(Requirement)
Filter the listing below, keeping every line that holds "None".

(Material for the task)
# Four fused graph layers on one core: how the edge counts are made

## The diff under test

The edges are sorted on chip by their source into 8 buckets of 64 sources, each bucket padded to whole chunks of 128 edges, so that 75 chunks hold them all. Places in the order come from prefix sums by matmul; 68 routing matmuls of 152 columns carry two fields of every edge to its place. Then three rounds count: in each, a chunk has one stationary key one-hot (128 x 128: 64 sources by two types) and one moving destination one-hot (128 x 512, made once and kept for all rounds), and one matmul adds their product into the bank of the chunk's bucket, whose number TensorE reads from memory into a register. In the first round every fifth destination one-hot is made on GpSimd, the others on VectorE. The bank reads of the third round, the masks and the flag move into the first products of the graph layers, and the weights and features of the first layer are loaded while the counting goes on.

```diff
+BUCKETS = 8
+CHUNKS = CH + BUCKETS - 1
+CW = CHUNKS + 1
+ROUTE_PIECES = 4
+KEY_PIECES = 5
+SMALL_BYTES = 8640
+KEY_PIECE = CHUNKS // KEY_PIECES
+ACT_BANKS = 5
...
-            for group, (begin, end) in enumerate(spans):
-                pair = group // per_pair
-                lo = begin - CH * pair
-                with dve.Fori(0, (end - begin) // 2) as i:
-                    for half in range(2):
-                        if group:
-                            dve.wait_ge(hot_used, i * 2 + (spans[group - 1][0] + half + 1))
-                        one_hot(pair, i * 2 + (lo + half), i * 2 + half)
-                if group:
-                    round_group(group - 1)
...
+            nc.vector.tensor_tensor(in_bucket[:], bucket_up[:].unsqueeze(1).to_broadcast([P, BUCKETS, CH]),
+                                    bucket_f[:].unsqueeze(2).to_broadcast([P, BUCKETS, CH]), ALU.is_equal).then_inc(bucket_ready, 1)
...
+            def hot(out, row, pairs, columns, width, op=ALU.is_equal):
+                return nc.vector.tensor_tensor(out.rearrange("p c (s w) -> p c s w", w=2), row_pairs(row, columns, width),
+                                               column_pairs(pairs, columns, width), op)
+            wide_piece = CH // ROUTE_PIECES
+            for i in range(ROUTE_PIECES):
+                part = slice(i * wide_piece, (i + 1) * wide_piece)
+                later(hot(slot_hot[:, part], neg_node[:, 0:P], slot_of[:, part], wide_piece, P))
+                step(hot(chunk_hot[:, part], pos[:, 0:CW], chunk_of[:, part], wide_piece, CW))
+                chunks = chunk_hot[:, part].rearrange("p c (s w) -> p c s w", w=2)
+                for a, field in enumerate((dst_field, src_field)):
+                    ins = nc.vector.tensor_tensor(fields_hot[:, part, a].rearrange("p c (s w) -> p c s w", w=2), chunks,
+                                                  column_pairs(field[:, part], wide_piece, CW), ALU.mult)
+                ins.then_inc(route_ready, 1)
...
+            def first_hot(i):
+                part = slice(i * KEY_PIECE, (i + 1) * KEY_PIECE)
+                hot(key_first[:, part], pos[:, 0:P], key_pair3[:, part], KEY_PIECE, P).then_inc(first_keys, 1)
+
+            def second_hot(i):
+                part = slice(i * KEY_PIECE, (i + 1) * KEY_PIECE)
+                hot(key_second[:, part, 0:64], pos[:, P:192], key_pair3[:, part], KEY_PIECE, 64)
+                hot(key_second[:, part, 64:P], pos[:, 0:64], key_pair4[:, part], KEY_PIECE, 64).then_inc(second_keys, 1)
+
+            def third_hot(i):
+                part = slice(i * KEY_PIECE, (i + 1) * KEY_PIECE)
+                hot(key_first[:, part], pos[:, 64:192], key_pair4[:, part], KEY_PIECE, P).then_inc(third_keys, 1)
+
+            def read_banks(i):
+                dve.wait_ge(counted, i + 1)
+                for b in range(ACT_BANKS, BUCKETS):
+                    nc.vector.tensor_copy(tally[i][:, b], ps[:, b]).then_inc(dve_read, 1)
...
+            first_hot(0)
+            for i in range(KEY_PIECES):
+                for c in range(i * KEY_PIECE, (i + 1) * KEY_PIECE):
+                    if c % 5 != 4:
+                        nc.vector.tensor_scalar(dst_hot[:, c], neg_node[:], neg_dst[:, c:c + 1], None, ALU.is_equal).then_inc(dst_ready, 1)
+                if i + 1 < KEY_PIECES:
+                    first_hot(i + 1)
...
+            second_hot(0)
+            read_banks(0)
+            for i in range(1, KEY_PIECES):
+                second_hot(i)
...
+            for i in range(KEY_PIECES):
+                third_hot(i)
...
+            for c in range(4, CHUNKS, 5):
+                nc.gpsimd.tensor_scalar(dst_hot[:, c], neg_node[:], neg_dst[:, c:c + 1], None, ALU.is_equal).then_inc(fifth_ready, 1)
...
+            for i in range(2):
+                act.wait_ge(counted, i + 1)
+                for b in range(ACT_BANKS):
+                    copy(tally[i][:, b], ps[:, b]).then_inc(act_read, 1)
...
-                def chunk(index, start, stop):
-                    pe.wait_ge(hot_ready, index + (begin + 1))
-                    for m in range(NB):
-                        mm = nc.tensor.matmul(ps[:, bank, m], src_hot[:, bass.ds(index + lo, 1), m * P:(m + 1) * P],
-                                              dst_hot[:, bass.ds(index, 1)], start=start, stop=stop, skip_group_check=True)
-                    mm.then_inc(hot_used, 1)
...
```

---

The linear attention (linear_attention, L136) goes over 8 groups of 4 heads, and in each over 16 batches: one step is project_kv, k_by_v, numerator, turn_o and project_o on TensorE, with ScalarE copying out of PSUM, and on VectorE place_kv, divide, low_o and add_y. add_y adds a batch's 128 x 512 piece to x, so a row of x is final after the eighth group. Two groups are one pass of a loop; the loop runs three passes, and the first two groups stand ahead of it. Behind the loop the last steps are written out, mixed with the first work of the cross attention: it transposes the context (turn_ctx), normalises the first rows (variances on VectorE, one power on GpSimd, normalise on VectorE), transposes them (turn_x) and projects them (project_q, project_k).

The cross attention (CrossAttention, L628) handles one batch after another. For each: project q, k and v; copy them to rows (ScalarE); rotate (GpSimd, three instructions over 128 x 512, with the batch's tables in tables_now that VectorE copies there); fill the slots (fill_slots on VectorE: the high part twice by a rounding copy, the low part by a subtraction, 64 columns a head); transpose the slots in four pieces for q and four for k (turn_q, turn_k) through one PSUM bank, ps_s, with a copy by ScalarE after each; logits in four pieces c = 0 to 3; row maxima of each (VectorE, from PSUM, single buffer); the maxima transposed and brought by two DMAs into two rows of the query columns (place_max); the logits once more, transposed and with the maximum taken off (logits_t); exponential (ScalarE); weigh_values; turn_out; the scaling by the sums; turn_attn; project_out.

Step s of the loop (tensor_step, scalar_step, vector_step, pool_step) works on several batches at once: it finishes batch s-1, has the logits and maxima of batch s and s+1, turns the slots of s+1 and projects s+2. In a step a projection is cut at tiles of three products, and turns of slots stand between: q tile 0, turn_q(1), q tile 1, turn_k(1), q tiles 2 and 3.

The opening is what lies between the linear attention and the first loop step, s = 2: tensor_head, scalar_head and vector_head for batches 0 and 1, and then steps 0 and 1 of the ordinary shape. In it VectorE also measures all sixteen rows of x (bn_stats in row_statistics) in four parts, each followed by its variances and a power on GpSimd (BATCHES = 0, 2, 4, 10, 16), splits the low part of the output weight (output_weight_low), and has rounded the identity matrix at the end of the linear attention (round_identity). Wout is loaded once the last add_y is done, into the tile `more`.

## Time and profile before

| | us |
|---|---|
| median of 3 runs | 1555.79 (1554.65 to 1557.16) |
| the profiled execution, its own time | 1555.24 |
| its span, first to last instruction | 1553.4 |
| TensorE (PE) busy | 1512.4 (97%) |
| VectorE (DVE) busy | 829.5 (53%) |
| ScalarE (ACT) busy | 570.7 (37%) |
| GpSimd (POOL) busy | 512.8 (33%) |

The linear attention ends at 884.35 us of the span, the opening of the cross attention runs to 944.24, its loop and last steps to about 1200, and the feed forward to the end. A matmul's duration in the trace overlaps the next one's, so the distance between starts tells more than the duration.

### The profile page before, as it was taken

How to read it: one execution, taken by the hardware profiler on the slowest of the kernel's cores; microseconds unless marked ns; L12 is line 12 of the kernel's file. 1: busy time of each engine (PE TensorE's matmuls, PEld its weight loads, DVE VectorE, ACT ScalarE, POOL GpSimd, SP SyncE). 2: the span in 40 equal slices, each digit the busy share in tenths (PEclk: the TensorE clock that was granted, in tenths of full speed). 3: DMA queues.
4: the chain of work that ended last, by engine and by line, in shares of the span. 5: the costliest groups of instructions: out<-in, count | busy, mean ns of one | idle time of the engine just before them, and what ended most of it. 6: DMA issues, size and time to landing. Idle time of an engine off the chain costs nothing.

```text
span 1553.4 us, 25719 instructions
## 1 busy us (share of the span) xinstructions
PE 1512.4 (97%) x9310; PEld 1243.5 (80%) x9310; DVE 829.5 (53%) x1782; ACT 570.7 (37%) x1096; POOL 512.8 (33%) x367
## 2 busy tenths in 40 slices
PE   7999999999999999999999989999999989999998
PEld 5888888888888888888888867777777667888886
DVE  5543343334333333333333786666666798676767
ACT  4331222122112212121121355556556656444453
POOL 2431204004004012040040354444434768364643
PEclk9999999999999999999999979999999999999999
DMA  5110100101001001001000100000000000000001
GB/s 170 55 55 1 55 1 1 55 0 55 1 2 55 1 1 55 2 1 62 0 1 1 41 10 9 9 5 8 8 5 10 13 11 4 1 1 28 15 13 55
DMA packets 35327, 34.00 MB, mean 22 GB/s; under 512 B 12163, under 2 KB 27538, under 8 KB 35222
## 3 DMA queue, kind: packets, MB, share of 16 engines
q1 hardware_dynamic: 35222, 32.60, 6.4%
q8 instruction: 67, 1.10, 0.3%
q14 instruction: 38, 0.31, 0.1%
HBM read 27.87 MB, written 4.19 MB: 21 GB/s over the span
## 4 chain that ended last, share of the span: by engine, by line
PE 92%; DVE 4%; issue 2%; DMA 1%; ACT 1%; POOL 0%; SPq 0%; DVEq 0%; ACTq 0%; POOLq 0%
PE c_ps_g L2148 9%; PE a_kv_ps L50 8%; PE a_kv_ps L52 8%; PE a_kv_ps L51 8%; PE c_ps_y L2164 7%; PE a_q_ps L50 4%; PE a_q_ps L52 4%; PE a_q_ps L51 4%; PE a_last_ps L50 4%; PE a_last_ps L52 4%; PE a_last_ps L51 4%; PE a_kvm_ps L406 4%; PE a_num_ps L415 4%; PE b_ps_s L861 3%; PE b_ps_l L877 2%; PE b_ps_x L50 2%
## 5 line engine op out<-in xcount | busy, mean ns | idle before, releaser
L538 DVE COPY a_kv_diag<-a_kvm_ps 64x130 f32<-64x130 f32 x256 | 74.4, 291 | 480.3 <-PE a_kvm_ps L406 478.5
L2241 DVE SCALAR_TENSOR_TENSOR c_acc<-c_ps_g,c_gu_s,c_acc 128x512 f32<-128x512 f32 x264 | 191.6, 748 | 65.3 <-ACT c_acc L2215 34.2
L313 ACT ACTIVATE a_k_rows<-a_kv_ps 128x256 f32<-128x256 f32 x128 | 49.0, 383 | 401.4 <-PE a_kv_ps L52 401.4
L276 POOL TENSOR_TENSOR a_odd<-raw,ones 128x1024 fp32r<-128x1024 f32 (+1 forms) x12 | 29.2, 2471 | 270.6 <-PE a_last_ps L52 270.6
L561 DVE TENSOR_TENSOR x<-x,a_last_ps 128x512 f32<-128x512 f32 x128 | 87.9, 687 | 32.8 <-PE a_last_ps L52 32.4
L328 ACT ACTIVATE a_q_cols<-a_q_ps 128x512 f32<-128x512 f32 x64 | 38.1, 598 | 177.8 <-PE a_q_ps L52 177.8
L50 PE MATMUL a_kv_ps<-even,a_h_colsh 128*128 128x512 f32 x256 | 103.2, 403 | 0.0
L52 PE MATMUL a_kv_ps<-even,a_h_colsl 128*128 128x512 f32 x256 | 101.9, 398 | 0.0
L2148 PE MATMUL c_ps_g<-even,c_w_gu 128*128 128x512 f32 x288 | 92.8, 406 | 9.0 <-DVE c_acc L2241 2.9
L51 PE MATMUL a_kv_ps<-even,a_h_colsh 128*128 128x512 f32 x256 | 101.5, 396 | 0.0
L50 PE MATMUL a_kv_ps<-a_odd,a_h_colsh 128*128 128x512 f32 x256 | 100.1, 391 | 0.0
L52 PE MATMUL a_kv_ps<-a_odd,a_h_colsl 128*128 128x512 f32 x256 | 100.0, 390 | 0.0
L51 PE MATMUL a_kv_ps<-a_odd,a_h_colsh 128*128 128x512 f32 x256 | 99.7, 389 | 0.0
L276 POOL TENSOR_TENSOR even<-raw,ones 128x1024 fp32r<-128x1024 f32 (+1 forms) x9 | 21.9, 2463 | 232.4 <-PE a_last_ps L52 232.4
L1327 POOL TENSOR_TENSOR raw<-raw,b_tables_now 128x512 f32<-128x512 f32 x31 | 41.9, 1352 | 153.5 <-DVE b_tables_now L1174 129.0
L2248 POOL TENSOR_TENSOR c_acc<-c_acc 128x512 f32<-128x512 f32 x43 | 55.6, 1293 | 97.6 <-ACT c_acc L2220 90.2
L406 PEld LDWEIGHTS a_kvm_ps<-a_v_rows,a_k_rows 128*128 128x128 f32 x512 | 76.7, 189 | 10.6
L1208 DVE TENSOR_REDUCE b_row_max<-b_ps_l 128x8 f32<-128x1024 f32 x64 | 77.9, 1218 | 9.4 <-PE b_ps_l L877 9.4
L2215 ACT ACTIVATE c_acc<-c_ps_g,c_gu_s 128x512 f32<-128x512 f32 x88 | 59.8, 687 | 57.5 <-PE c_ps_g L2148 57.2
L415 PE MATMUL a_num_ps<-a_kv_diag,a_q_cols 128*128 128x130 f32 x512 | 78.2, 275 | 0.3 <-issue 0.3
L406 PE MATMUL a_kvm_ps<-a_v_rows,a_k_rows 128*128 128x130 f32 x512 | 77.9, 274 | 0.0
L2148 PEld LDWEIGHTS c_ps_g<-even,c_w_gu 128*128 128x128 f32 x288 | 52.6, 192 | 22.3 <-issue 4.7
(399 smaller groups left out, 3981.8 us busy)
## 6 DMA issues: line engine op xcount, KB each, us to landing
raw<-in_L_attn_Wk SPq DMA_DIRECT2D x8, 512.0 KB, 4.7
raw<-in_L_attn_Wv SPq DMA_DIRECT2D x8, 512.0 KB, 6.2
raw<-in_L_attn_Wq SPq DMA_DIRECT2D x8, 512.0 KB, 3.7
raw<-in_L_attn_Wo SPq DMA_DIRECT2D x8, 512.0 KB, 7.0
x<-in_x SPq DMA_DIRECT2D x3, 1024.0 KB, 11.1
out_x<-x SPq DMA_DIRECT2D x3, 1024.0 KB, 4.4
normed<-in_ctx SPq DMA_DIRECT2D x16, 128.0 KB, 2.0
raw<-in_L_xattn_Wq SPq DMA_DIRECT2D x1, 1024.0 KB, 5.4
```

---

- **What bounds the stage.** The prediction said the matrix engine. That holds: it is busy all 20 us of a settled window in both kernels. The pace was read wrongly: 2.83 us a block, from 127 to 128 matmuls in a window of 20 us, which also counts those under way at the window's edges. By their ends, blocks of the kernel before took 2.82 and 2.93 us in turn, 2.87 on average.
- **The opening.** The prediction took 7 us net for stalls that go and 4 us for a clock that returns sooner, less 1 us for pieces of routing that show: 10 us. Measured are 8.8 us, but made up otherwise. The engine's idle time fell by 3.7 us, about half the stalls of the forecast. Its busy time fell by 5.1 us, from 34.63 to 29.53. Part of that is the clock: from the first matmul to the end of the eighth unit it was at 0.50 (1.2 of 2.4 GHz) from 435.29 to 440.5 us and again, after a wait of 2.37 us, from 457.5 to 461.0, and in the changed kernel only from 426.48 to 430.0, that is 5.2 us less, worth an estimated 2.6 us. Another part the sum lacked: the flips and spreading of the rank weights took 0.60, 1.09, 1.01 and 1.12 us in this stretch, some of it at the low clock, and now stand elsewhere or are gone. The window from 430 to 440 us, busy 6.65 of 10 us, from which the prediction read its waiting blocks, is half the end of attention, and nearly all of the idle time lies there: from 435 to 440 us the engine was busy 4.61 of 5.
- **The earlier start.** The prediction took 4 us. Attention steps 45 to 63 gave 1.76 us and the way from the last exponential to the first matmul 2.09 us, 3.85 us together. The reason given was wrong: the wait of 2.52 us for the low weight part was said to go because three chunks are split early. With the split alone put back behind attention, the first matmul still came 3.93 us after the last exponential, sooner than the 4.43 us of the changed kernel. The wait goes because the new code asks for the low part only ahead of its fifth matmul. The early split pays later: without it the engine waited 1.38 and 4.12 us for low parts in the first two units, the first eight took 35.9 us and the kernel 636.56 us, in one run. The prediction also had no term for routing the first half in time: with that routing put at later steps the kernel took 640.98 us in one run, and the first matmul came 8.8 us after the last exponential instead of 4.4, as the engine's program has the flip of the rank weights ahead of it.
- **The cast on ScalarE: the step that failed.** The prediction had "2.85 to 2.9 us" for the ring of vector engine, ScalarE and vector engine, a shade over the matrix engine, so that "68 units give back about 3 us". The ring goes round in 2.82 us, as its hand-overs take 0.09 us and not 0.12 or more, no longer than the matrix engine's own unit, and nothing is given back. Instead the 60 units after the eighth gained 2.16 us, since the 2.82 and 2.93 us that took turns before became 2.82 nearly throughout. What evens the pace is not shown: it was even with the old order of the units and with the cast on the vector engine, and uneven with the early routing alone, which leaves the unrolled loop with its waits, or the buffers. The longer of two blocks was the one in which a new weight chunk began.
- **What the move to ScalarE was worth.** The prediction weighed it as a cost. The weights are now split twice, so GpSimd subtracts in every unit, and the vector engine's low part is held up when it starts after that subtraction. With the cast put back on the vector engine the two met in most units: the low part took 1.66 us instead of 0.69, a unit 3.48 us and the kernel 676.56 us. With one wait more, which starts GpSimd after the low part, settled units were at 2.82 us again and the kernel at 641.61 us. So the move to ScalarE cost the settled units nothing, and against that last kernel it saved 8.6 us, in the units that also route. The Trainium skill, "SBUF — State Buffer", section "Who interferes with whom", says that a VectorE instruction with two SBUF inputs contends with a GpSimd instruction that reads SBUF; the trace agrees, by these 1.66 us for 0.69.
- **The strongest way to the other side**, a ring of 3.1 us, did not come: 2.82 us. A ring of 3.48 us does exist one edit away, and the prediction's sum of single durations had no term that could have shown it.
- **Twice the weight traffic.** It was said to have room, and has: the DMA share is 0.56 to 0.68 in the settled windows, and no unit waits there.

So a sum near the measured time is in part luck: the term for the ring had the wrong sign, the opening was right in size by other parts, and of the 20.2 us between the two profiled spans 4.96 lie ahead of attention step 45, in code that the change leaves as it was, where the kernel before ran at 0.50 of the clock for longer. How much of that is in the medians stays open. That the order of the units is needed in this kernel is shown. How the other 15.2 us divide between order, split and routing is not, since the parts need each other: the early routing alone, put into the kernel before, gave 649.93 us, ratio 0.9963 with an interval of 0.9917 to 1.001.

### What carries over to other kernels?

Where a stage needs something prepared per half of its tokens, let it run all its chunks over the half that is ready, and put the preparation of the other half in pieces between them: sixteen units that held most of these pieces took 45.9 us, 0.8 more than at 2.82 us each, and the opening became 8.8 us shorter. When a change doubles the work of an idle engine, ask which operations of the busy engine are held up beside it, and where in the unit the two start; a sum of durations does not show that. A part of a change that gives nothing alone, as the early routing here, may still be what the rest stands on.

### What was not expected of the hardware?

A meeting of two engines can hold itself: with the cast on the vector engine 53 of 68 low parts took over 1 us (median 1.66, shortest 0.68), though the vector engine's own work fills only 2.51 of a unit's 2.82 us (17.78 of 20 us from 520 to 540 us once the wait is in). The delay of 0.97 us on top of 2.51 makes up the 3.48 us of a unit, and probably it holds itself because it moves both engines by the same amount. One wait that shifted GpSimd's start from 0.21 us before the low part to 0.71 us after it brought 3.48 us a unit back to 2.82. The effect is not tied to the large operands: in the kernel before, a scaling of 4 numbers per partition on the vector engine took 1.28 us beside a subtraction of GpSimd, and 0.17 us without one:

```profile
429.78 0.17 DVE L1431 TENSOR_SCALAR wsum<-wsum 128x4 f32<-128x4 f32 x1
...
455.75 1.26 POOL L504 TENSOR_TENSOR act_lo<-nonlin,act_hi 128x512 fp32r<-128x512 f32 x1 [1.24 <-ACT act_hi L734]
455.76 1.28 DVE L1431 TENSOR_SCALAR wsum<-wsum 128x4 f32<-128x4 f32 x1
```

(Response area)
+                        nc.vector.tensor_scalar(dst_hot[:, c], neg_node[:], neg_dst[:, c:c + 1], None, ALU.is_equal).then_inc(dst_ready, 1)
+                nc.gpsimd.tensor_scalar(dst_hot[:, c], neg_node[:], neg_dst[:, c:c + 1], None, ALU.is_equal).then_inc(fifth_ready, 1)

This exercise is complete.